Thanks in Advance @sni
We are using 1.1.19.1 mostly now. No modifations done except changing ssl path things which should be unrelated: See https://github.com/ConSol/omd/tree/labs/packages/gearmand
Hi @sni
We have deployed naemon core , gearmand and mod_gearman with below versions Server Version : Red Hat Enterprise Linux Server release 7.6 (Maipo) Naemon Core 1.2 Gearmand 0.33 mod_gearman 3.3.0
-bash-4.2$ naemon
Naemon Core 1.2.0 Copyright (c) 2013-present Naemon Core Development Team and Community Contributors Copyright (c) 2009-2013 Nagios Core Development Team and Community Contributors Copyright (c) 1999-2009 Ethan Galstad
-bash-4.2$ gearmand -V
gearmand 0.33 - https://bugs.launchpad.net/gearmand
-bash-4.2# cat /etc/redhat-release Red Hat Enterprise Linux Server release 7.6 (Maipo) -bash-4.2# yum list installed | grep mod_gearman Failed to set locale, defaulting to C mod_gearman.x86_64 3.3.0-1.el7 @nagios-server
Regularly we are seeing very strange issues on gearmand ,neb module and even on gearman worker end.

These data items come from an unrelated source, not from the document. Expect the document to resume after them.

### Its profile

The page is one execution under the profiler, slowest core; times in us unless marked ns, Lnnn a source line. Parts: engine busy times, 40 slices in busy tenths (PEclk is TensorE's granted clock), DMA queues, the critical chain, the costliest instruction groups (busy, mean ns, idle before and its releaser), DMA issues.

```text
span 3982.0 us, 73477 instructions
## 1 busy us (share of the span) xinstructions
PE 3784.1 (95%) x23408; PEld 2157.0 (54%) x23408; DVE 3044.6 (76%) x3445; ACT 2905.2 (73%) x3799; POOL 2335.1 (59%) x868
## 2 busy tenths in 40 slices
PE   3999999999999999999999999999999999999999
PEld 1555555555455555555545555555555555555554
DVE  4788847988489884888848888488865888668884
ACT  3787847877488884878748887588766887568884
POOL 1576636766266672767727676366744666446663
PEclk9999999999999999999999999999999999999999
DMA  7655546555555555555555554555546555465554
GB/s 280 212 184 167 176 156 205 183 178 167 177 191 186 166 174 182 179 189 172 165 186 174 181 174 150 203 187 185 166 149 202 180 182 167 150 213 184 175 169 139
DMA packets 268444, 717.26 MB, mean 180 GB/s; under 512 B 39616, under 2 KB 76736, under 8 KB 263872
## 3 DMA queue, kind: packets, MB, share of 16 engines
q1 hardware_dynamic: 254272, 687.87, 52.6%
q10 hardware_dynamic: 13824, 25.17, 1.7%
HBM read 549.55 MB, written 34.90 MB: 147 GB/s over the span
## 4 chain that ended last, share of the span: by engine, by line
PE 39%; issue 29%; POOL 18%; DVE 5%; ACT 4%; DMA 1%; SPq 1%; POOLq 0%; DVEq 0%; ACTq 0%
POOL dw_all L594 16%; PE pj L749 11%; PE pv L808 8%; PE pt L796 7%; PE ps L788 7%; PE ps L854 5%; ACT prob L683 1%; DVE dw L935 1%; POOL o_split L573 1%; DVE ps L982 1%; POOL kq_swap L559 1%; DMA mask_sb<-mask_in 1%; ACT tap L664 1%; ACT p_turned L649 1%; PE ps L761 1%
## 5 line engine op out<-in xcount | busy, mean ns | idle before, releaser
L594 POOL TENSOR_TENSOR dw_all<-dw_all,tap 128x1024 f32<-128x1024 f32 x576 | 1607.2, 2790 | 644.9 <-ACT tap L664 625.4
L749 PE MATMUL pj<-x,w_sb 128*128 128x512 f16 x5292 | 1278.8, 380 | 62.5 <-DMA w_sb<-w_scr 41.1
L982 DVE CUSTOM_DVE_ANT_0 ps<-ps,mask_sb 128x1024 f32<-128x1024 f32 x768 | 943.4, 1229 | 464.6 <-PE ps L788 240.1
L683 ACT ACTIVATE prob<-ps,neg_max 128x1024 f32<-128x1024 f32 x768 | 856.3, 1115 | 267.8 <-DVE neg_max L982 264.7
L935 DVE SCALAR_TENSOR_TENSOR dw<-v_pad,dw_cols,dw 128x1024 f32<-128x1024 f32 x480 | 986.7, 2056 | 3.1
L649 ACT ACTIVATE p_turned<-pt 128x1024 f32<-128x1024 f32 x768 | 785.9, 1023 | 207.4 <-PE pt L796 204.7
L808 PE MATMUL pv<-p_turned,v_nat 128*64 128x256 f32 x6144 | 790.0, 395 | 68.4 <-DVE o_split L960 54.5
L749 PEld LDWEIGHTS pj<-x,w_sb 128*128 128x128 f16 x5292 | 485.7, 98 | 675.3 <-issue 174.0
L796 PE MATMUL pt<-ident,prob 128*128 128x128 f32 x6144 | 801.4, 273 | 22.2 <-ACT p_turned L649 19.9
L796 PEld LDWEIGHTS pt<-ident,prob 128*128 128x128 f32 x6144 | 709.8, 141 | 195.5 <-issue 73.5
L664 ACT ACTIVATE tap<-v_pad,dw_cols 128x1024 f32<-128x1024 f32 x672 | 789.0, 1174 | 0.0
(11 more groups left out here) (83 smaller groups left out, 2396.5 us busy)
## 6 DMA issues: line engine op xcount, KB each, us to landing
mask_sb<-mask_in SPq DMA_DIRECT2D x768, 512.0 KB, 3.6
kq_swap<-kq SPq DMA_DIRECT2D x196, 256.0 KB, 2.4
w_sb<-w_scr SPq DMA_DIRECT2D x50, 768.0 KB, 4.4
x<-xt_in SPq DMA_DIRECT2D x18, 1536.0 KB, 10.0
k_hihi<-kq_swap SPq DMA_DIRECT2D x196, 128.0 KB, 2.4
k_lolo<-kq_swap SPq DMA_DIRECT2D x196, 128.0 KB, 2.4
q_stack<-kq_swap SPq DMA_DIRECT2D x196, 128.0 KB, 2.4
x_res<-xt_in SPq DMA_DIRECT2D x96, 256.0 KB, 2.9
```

major issues we are seeing here is all cheks are showing as orphans
below is the output from gearman_top which show neb has died and workers are showing as 0 for check_results and check_results queue job waiting is piling up and gearman workers disconnect and connect back very often and sometimes workers available for gearman workers in below screenshot will show as 0 and 1 sometimes
we are seeing below error in gearmand log
tail -f /var/log/gearmand/gearmand.log ERROR 2020-04-26 04:41:38.000000 [ proc ] Job handle plus handle count beyond GEARMAND_JOB_HANDLE_SIZE: H:hostname:11888764 -> libgearman-server/job.c
One more weird thing we have observed on gearman worker end is gearman worker threads are not releasing memory and all the available memory will be in buffer and gearman worker process never comes up during the same time after worker log rotate happens ..
[2020-05-26 04:39:05][37018][DEBUG] got host job: hostname [2020-05-26 04:39:05][37018][ERROR] worker error: gearman_worker_grab_job(GEARMAN_UNEXPECTED_PACKET) unexpected packet:ERROR -> libgearman/worker.cc:781 [2020-05-26 04:39:06][36755][ERROR] worker error: gearman_worker_grab_job(GEARMAN_UNEXPECTED_PACKET) unexpected packet:ERROR -> libgearman/worker.cc:781 [2020-05-26 04:39:06][36962][ERROR] worker error: gearman_worker_grab_job(GEARMAN_UNEXPECTED_PACKET) unexpected packet:ERROR -> libgearman/worker.cc:781
==================== Below is the neb config
############################################################################### #
Mod-Gearman - distribute checks with gearman
#
Copyright (c) 2010 Sven Nierlein
#
Mod-Gearman NEB Module Config
# ###############################################################################
debug=1
logfile=/var/log/mod_gearman/mod_gearman_neb.log server=localhost:4730 eventhandler=no notifications=no services=yes hosts=yes do_hostchecks=yes route_eventhandler_like_checks=no encryption=yes keyfile=/etc/mod_gearman/gmSecret.key use_uniq_jobs=on ############################################################################### #
NEB Module Config
#
the following settings are for the neb module only and
will be ignored by the worker.
# ############################################################################### localservicegroups=gearman_bypass result_workers=1 perfdata=no perfdata_send_all=no perfdata_mode=1 orphan_host_checks=yes orphan_service_checks=yes orphan_return=2 accept_clear_results=no
Below is the worker config
Mod-Gearman - distribute checks with gearman
Copyright (c) 2010 Sven Nierlein
Worker Module Config
identifier=hostname.dev debug=1 debug-result=yes logfile=/var/log/mod_gearman/mod_gearman_worker_hostname_4730.log
server=hostname:4730 eventhandler=no notifications=no services=yes hosts=yes encryption=yes keyfile=/etc/mod_gearman/gmSecret.key job_timeout=60 min-worker=5 max-worker=400 idle-timeout=30 max-jobs=1000 max-age=0 spawn-rate=1 fork_on_exec=no load_limit1=30 load_limit5=0 load_limit15=0 show_error_output=yes timeout_return=2 enable_embedded_perl=on use_embedded_perl_implicitly=off use_perl_cache=on p1_file=/usr/share/mod_gearman/mod_gearman_p1.pl
Workarounds
workaround_rc_25=3 orphan_return=3
Here in our environment we are using naemon core, gearmand and live status as well.
Can you help us to fix this issue? Appreciate your help on this.